On 17 November 2022, the European Court of Human Rights declared the application in Dabetić v Italy inadmissible. It found that the applicant was no longer a victim of a violation of the European Convention on Human Rights (ECHR) because, after the application was submitted, the Italian court recognised his statelessness status. However, the case nonetheless highlights systemic failings to respect the fundamental rights of stateless people which remain to be addressed by the European Court of Human Rights as a result of this inadmissibility decision.
The applicant, Mr. Dabetić, is of Slovenian origin and became stateless following the dissolution of the former Yugoslavia and has resided in Italy since 1989. In 2006, after his passport expired he unsuccessfully applied to regularise his stay before the Ministry of the Interior, however a number of shortcomings and delays in the administrative and judicial procedure in Italy meant that he was only recognised as stateless in 2013 by an Italian court. He was therefore in limbo and unable to regularise his stay for over seven years. With the assistance of Open Society Justice Initiative, he brought proceedings before the European Court of Human Rights in 2012, claiming that Italy had violated his right to respect for private and family life (Article 8 ECHR) as it was impossible for him to regularise his status, along with other alleged violations.
ENS and The AIRE Centre intervened in this case to highlight States’ obligations to protect stateless persons under the ECHR and the 1954 Convention Relating to the Status of Stateless Persons. Stateless persons may be affected by poverty, social exclusion, prevented from accessing education, housing, employment and healthcare, or be subject to arbitrary detention as a result of their marginalised status and inability to access effective remedies. Our submission underlines that States must have in place an accessible and effective route to regularisation for stateless persons, as the lack of such route may lead to a disproportionate interference with the right to respect for private and family life. It also reiterates that stateless persons must have a genuine possibility of accessing such measures or mechanisms to regularise their status. Read our full submission here.

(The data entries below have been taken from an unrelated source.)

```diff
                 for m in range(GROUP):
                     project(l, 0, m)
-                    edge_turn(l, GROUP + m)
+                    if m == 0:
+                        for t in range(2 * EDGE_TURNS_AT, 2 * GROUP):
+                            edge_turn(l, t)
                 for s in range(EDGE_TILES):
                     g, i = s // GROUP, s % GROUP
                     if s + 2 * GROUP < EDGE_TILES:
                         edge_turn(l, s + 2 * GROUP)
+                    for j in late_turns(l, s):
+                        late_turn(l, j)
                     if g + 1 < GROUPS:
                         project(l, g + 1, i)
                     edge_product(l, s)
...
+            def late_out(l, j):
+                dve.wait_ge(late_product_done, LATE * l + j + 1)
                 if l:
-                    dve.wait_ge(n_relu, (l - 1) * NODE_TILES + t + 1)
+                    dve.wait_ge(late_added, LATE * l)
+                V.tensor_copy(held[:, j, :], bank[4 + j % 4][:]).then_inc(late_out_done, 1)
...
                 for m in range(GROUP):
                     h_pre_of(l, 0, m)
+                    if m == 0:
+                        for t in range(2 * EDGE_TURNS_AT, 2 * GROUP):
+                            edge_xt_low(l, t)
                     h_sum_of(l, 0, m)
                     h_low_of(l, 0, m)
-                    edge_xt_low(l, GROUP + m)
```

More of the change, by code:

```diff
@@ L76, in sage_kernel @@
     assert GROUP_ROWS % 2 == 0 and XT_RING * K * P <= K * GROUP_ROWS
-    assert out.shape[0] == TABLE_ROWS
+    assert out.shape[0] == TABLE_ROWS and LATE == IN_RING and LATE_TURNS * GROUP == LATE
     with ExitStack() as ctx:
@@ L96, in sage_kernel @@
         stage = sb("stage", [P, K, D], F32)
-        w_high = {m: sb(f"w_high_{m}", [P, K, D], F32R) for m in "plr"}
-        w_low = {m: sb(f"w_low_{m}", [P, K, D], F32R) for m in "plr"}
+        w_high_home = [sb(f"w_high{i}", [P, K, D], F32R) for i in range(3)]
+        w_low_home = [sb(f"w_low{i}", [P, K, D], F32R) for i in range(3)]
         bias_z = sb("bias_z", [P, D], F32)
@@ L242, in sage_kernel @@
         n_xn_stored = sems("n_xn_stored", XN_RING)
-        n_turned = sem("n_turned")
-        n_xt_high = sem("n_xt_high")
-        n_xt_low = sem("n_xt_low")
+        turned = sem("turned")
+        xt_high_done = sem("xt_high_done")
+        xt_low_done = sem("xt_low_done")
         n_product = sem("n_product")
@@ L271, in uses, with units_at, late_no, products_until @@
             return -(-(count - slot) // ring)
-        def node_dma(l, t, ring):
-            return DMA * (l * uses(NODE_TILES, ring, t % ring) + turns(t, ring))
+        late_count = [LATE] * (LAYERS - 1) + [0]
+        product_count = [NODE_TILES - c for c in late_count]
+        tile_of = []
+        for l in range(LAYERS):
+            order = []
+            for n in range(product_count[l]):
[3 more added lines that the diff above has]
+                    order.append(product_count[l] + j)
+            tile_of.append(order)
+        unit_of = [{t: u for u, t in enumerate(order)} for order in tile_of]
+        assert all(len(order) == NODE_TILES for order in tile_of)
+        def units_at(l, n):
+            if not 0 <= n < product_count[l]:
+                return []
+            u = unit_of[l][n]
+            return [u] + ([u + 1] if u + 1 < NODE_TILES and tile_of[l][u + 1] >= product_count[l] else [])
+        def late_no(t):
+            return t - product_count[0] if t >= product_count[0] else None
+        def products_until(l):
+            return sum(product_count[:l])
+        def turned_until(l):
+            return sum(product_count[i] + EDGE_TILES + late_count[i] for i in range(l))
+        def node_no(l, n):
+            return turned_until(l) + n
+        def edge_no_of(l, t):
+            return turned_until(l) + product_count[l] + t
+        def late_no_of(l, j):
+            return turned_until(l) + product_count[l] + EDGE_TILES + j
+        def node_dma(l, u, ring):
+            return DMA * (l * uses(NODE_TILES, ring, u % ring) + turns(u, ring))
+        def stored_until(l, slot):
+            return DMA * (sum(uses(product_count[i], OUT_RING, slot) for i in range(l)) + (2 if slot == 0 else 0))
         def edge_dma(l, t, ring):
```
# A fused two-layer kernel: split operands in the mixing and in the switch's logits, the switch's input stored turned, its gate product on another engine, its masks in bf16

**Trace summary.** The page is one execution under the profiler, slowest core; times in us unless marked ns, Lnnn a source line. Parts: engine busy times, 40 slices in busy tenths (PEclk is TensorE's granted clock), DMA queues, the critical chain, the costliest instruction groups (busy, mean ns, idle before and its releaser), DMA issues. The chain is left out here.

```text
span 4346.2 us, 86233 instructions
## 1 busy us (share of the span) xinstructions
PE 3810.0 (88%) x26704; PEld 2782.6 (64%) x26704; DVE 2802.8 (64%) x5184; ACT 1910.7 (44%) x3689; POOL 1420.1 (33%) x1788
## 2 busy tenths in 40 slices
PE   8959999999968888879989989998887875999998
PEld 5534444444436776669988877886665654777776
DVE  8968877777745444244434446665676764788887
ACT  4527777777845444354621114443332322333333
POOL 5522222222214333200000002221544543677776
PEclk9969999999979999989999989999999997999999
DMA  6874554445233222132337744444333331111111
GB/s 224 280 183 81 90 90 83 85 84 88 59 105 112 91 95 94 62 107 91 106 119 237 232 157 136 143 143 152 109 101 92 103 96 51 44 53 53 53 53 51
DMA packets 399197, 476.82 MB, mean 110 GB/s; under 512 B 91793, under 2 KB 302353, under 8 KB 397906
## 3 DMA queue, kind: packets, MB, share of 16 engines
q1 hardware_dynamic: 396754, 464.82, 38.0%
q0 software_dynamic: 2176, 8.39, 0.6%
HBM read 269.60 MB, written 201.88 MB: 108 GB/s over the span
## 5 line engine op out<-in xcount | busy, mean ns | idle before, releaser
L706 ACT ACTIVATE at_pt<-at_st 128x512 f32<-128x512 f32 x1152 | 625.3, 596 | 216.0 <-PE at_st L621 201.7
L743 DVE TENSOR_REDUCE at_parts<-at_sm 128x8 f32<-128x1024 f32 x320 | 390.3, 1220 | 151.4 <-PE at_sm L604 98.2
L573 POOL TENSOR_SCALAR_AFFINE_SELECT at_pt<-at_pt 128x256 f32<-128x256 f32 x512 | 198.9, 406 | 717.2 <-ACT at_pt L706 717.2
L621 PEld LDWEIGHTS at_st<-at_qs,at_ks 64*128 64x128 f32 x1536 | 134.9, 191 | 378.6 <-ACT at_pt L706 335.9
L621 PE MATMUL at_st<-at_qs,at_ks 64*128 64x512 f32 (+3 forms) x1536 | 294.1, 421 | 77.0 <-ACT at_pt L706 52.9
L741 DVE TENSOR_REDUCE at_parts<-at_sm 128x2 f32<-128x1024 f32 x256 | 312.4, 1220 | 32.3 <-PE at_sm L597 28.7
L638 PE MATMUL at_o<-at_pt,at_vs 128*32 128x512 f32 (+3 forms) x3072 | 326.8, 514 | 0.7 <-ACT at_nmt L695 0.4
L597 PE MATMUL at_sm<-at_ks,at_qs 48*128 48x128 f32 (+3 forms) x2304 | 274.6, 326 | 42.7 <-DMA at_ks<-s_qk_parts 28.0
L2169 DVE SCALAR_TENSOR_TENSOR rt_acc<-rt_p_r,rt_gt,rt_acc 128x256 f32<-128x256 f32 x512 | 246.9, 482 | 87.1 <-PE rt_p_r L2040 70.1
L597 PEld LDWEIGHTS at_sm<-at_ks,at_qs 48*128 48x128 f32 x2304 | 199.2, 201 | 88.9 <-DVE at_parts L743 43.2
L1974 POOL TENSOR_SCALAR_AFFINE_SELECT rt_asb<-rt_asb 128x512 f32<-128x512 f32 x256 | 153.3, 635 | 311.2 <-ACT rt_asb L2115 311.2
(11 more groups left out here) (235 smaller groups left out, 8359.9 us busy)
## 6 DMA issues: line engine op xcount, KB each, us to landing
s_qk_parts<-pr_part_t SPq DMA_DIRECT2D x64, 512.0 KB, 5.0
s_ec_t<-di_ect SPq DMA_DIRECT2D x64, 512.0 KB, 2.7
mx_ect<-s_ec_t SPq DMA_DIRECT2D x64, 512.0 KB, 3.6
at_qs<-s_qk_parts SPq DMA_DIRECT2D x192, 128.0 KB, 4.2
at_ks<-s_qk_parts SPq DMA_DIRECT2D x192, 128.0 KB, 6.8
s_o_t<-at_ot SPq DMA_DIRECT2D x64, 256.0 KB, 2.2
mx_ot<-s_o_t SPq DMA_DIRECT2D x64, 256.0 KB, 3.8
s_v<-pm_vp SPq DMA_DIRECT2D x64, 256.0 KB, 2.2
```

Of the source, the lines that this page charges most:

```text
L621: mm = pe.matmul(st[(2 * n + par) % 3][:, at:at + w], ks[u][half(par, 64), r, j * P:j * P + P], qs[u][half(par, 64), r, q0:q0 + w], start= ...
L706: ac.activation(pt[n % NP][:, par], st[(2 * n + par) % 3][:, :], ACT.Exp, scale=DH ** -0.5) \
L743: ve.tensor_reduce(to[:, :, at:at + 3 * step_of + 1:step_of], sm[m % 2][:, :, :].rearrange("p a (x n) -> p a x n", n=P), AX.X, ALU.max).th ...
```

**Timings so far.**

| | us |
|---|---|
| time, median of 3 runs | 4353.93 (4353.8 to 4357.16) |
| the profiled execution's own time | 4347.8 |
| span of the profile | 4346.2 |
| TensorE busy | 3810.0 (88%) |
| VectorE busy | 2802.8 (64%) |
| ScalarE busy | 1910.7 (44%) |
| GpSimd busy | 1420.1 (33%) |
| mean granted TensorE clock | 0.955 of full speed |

The Court has already made ground-breaking judgments on this issue, in particular Hoti v. Croatia and Sudita Keita v. Hungary. In the latter, the Court found a violation of Article 8 even though the applicant had already been granted statelessness status, as it considered that the Hungarian authorities had failed to provide a route to regularisation for many years. The Open Society Justice Initiative criticised the Court’s decision to declare the application in Dabetić v Italy inadmissible, noting this was as a missed opportunity for the
court to affirm its own case law on the protection of stateless persons.
Lack of access to effective routes to regularisation for stateless persons remains a systemic issue across Europe that the European Court of Human Rights must address, as there continues to be a gap between accession and implementation of regional and international obligations in domestic law and practice. Only thirteen Council of Europe Member States have established dedicated procedures to identify and determine statelessness (SDPs), leading to a statelessness status, and some of these have severe shortcomings. We look forward to continuing working together with the courts and legal practitioners across Europe to address this.